Hemat saya peran pemuda merupakan kewajiban atau fardu’ain
Untuk
mencerdas kan bangsa. Karena pemuda merupakan asset bangsa yang
berharga.Karena di tangan para pemuda lah bangsa ini diterus kan dan
ditentukan.
Untuk menjadi pemilih yang cerdas marikita gunakan cara-cara
ilmiah dalam menetukan calon pemimpin masa depan. Dimana cara ilmiah
itu kita dapatkan dari pengalaman, track record, kredibilitas calon
pemimpin bukan pada banyak tidak nya materi yang ia beri kepada kita. Betapa tidak terhormatnya kita sebagai pemilih hanya dihargai dengan beberapa materi yang sifatnya sementara dalam waktu yang sangat singkat.
Pemilih
cerdas haruslah visioner dalam menentukan pemimpin masa depan.
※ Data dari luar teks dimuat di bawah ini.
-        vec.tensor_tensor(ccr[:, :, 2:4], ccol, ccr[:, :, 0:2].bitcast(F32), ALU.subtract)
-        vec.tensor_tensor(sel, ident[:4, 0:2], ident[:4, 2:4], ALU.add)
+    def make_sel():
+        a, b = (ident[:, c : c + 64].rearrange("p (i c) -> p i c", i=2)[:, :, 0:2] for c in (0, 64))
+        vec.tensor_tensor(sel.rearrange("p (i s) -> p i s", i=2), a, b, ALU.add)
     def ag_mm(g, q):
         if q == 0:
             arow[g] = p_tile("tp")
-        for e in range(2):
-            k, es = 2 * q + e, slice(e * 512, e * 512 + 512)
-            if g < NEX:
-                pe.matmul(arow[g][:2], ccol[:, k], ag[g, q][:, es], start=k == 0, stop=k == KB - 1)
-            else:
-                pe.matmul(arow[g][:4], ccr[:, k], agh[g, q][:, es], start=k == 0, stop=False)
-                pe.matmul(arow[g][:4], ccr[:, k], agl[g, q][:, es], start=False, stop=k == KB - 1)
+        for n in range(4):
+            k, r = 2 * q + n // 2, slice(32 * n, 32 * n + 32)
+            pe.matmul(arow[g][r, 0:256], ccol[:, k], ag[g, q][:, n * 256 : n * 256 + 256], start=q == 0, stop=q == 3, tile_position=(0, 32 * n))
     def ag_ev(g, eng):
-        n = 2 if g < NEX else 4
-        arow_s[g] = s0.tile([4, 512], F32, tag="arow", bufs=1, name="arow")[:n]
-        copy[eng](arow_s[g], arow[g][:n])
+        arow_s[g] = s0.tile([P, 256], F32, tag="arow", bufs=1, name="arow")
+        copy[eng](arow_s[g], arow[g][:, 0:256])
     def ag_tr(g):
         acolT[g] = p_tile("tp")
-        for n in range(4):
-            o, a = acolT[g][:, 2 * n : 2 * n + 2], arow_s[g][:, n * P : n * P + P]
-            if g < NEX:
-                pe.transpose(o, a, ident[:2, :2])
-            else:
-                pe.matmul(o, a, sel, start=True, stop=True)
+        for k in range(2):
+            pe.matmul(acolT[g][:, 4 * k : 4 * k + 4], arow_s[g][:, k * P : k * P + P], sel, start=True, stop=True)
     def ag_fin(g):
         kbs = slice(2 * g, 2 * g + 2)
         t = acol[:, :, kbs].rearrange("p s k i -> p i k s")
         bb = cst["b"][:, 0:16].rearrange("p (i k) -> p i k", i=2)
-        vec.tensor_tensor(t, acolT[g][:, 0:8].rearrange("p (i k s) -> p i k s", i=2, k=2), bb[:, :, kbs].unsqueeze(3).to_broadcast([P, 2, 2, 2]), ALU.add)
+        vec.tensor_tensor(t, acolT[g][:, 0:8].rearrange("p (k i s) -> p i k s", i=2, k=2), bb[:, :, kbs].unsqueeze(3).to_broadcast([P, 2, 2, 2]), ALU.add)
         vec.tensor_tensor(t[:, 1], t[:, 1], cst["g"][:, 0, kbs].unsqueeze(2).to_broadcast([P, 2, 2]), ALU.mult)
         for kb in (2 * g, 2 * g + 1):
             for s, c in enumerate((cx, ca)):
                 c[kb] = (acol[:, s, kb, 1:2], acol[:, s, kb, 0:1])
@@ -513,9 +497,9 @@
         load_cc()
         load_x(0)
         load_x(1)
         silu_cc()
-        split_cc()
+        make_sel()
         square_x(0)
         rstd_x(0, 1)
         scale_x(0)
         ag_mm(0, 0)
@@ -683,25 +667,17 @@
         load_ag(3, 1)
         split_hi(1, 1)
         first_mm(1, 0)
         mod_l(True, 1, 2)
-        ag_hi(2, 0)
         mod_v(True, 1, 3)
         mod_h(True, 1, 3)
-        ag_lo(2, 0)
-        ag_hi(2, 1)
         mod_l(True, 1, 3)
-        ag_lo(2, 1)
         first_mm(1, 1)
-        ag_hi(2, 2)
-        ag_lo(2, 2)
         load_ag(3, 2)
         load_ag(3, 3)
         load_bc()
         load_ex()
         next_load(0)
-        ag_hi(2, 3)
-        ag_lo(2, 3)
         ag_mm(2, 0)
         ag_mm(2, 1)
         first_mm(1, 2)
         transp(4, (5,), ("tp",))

Bagi
saya pemimpin yang cerdas bukan banyaknya Quote dari para pahlawan atau tokoh-tokoh dunia yang
ia ucapkan dalam berorasi tetapi pemimpin yang cerdas ialah dia yang mampu mengakomodir semua kepentingan golongan dan mampu menyelesaikan masalah
yang rumit dengan cara yang sederhana.
Oleh : MK. Ulumudin
Komisioner Panwascam Kronjo Kabupaten Tangerang.